J. T. : La situation est loin d’être perdue et la France a plein d’atout. Il faut que les acteurs publics garantissent la sécurité, la propreté et de nouvelles infrastructures. Aujourd’hui, d'après le classement du site voyage, Paris n'est que la 33e ville la plus propre. Ils doivent aussi assurer une couverture haut débit sur l’ensemble du territoire. Enfin, il faut améliorer la commercialisation de la France, afin de simplifier le message pour les touristes et mieux vendre nos destinations et nos produits touristiques.

Quant aux acteurs privés, ils doivent effectuer une montée en gamme, pour que les touristes dépensent plus en France.
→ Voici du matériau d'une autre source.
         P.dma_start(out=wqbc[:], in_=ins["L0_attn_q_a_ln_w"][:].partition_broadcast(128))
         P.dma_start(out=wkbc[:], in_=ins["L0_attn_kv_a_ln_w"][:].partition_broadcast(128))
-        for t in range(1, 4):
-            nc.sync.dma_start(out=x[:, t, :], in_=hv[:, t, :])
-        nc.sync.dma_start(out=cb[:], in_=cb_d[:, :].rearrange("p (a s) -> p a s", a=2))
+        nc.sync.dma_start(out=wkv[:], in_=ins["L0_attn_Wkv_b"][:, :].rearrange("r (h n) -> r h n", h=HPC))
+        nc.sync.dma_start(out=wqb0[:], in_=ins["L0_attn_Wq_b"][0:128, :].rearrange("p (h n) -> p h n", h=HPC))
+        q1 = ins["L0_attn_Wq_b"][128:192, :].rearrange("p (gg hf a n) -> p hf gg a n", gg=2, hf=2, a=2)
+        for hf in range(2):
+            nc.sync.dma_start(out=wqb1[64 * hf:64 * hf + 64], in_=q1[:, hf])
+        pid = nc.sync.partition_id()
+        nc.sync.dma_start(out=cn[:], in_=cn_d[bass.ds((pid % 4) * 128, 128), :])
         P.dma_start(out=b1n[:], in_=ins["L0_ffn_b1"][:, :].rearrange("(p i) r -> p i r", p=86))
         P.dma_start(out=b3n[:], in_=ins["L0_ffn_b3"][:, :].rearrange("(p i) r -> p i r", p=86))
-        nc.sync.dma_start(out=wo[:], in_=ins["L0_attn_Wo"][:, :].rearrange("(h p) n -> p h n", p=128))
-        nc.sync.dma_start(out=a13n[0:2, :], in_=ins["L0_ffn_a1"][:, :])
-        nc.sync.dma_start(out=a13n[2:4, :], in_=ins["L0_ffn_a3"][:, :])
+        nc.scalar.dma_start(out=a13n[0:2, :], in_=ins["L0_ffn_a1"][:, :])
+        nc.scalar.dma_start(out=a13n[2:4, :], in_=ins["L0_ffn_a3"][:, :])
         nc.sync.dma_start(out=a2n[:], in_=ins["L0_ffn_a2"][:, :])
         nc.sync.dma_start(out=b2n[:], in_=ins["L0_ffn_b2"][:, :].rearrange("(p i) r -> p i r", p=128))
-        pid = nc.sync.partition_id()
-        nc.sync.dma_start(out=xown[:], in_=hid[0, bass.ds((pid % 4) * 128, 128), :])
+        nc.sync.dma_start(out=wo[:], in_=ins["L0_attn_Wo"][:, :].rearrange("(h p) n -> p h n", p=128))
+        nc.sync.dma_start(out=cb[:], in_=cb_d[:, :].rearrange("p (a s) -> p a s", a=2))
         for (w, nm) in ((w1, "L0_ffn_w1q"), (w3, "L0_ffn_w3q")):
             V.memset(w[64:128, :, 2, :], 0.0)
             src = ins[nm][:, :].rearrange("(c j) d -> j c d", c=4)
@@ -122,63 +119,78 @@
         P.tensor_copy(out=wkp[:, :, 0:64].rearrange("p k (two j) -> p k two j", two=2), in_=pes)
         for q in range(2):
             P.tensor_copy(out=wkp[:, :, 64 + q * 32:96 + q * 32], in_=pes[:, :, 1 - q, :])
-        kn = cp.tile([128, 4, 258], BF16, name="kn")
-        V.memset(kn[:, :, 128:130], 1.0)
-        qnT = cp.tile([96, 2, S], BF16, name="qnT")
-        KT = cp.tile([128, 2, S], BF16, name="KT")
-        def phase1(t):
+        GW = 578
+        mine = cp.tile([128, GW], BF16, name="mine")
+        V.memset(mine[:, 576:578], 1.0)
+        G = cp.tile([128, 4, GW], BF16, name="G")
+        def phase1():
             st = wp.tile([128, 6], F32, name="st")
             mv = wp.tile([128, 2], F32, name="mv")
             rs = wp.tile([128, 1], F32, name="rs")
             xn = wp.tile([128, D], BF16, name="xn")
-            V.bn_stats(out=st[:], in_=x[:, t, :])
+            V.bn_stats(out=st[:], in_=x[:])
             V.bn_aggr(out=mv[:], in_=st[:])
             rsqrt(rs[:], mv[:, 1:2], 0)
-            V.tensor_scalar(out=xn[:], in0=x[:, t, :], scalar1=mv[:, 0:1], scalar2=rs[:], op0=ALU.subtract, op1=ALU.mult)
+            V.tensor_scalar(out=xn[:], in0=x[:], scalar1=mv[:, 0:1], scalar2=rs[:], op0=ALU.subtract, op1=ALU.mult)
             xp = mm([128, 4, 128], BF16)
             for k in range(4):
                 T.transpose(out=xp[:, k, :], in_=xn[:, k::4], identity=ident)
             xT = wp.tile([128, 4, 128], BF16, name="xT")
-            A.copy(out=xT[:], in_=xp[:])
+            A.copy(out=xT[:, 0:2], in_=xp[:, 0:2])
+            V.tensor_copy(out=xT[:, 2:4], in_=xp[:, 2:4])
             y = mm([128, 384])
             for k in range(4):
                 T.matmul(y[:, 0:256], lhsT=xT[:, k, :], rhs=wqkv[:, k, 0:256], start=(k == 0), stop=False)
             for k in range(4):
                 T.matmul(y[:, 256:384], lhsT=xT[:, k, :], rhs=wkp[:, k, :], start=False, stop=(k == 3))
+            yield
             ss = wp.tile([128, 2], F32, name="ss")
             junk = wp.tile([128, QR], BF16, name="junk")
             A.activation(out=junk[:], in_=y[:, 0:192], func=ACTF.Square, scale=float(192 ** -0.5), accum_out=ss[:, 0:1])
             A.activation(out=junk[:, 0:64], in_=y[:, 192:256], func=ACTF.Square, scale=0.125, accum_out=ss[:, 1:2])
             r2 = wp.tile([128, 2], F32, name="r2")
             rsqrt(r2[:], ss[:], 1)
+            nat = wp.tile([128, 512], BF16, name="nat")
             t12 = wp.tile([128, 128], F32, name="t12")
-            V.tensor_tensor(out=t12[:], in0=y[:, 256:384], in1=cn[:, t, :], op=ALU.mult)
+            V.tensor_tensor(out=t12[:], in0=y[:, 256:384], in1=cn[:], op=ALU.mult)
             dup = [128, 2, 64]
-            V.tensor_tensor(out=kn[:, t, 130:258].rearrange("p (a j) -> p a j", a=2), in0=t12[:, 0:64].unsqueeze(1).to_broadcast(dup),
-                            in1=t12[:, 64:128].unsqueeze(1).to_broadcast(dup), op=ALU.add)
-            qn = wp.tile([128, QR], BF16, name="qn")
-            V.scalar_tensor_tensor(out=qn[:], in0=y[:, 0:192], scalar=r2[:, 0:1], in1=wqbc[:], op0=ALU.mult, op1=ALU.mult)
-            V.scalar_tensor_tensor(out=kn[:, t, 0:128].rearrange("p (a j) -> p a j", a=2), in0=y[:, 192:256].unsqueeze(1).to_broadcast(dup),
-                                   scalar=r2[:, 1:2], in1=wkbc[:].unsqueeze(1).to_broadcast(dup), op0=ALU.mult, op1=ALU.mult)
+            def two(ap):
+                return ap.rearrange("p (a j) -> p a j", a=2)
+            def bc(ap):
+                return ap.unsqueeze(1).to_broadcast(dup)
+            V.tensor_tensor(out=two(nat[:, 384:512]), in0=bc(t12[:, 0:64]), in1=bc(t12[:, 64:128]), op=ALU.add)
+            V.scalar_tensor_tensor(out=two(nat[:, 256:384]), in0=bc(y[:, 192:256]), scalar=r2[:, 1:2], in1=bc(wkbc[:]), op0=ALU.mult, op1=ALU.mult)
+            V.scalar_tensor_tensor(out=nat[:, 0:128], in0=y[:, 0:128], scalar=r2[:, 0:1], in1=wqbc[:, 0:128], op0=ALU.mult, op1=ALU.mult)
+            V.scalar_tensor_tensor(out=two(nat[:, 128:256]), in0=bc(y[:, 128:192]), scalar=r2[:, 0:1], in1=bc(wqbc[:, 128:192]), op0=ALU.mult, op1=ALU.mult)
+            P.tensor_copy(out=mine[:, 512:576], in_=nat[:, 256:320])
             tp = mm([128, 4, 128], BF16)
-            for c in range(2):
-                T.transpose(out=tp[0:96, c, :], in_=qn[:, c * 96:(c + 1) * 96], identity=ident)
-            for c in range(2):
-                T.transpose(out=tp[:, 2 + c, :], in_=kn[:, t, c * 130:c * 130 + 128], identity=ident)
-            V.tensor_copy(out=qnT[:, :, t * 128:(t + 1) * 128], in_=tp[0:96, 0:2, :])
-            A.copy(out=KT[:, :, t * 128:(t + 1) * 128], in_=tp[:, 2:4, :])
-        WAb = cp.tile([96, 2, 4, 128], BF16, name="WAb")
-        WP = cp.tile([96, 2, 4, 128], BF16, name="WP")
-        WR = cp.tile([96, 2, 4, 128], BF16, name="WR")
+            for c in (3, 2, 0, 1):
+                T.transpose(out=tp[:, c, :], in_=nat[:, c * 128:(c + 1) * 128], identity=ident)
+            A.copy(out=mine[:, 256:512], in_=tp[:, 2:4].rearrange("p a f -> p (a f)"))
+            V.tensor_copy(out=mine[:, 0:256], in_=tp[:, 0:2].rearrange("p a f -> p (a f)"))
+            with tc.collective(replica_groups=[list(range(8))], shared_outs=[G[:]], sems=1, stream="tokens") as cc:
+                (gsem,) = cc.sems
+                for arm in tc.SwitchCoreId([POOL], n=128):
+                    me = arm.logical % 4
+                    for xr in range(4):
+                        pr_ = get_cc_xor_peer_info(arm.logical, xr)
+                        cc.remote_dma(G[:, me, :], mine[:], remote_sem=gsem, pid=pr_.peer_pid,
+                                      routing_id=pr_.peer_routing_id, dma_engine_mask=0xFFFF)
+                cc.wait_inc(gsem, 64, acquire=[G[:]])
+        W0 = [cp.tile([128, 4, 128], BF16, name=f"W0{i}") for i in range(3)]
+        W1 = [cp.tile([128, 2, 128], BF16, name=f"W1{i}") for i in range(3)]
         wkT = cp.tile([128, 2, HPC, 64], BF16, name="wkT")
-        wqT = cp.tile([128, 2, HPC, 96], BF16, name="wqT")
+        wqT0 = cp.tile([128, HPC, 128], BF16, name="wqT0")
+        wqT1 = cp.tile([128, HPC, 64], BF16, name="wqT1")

Un touriste dépense trois fois plus en Allemagne qu’en France

Paris s'est fait dépasser par Londres en nombre de visiteurs à cause des touristes fan de shopping. On n'est que la 9e ville du monde en termes de dépense moyenne par touriste. 

RT : Comment voyez-vous les 5 à 10 prochaines années dans le secteur du tourisme ?

J. T. : Je pense que s'il n'y a pas de prise de conscience, on continuera à être satisfait de la situation mais on finira par se faire dépasser par les autres pays. La France doit être la première nation du monde. Le tourisme peut apporter plus de croissance à la France et créer des emplois.